··· Data in this exercise
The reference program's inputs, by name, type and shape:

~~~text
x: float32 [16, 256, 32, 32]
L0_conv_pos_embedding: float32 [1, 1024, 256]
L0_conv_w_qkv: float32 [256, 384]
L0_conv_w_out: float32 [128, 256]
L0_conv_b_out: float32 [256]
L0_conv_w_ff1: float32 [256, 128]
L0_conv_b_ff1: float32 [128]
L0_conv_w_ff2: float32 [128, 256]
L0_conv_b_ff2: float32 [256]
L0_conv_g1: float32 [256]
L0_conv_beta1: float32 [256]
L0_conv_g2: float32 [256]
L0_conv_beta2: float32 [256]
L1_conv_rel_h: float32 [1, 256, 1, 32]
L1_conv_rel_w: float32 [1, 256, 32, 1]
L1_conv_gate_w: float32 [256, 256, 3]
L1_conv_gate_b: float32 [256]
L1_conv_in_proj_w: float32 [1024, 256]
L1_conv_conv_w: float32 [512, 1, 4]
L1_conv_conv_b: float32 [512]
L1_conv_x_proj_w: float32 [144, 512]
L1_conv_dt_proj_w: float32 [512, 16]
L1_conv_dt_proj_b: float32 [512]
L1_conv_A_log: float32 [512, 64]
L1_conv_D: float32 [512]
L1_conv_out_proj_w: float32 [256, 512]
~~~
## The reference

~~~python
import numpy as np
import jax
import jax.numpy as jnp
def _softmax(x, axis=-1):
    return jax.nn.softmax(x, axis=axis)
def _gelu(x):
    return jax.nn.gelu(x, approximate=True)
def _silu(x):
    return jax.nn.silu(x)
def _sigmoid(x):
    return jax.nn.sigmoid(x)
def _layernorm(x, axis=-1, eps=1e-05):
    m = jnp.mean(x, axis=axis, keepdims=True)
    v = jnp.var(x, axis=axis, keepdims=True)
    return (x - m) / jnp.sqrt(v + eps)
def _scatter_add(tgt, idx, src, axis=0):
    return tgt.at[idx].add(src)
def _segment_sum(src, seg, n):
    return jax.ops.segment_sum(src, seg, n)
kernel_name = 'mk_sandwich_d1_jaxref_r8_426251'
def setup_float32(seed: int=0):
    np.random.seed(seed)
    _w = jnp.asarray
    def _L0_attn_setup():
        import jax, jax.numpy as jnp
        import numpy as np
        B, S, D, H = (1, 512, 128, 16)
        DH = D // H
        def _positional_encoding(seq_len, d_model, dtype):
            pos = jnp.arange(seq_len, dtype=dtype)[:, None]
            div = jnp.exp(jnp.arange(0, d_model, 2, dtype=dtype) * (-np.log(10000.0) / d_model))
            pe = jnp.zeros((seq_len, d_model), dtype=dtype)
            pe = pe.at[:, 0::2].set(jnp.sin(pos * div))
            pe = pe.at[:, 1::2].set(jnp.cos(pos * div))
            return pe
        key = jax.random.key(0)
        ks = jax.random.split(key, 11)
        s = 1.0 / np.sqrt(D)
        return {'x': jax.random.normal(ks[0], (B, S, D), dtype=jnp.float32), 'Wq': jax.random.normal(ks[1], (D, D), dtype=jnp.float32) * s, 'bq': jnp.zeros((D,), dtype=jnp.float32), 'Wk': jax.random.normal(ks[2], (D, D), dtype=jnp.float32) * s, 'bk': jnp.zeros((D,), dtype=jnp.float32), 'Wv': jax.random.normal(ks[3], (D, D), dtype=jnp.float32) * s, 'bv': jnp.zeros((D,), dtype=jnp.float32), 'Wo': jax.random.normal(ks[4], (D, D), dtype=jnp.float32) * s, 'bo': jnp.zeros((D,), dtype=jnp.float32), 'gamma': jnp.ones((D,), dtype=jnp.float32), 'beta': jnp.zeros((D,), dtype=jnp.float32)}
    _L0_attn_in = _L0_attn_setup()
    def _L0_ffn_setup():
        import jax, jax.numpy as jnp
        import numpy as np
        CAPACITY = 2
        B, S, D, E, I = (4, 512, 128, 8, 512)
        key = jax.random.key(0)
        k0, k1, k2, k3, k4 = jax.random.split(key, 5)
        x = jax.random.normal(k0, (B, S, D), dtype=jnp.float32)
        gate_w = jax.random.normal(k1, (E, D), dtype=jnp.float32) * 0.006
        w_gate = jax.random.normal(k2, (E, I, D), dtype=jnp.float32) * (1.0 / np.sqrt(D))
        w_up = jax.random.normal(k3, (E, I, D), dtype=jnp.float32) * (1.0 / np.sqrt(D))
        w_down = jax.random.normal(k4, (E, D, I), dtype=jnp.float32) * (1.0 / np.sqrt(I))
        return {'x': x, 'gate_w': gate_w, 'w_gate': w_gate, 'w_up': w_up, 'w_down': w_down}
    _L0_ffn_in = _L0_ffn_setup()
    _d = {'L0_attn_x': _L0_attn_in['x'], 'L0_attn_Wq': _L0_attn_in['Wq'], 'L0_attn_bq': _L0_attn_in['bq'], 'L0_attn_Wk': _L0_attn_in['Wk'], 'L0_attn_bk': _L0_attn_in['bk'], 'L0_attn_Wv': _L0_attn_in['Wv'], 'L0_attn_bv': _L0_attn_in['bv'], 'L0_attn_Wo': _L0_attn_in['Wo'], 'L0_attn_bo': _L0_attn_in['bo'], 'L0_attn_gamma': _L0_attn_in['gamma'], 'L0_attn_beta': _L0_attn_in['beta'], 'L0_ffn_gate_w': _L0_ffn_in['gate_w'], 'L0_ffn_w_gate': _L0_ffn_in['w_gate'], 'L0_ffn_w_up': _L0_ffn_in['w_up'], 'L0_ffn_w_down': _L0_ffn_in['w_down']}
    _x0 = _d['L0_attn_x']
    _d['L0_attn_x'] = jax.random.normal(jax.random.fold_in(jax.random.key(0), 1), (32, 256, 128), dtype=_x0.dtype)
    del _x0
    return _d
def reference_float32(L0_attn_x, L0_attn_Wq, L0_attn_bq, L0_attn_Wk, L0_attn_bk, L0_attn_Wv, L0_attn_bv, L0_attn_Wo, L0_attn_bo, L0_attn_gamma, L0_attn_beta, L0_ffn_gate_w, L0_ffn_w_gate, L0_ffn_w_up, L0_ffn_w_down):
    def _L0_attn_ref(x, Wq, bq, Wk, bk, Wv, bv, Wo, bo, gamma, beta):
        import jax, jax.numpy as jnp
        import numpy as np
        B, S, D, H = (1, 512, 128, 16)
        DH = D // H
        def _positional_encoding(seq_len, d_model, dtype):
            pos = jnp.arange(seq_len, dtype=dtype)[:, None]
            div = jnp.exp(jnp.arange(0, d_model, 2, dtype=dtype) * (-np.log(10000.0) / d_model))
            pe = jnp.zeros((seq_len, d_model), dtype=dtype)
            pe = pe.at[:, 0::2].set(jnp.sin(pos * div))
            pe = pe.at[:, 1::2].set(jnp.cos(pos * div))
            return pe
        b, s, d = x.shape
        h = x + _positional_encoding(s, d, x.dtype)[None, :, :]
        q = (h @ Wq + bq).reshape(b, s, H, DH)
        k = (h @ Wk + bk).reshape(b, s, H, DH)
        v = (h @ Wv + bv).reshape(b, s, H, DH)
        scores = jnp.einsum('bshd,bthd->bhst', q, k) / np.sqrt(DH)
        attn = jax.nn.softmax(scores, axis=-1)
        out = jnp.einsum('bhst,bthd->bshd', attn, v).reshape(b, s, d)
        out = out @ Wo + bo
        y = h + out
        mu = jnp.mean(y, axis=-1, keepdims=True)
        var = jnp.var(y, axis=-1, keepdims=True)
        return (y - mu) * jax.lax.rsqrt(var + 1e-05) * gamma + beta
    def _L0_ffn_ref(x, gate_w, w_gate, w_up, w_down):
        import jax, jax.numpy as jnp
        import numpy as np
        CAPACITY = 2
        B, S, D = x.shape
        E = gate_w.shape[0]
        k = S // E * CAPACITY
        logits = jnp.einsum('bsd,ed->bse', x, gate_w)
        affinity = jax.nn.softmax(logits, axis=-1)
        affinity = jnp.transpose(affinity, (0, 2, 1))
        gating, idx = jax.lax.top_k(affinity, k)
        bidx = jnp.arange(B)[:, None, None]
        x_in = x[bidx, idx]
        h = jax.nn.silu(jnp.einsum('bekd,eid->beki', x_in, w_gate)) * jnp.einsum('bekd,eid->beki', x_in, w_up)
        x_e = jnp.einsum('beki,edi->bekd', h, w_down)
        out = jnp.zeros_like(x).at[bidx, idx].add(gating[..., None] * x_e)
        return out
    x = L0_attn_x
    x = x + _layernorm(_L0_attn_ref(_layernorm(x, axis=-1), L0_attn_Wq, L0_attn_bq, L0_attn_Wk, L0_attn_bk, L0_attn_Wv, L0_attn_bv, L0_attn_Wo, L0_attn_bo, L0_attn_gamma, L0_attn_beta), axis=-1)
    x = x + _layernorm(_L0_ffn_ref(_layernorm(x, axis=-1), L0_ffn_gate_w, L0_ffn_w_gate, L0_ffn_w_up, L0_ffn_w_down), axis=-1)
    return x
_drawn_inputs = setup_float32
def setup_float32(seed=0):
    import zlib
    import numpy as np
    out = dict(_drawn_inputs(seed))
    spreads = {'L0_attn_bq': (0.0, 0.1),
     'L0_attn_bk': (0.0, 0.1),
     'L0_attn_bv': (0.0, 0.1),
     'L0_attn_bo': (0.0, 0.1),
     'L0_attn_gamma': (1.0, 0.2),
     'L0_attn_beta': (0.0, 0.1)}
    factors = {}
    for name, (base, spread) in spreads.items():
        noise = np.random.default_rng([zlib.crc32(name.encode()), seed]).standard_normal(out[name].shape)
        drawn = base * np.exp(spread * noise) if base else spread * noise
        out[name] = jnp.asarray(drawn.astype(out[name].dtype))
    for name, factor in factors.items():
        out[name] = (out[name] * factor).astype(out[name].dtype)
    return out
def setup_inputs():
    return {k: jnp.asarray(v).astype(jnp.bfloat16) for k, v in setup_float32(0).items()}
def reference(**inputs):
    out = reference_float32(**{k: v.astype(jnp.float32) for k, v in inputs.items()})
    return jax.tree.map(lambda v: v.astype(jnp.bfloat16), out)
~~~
······
How to complete this task:
Which lines in the records above contain the string "spreads"? Copy each one.

Solved exercise:
    spreads = {'L0_attn_bq': (0.0, 0.1),
    for name, (base, spread) in spreads.items():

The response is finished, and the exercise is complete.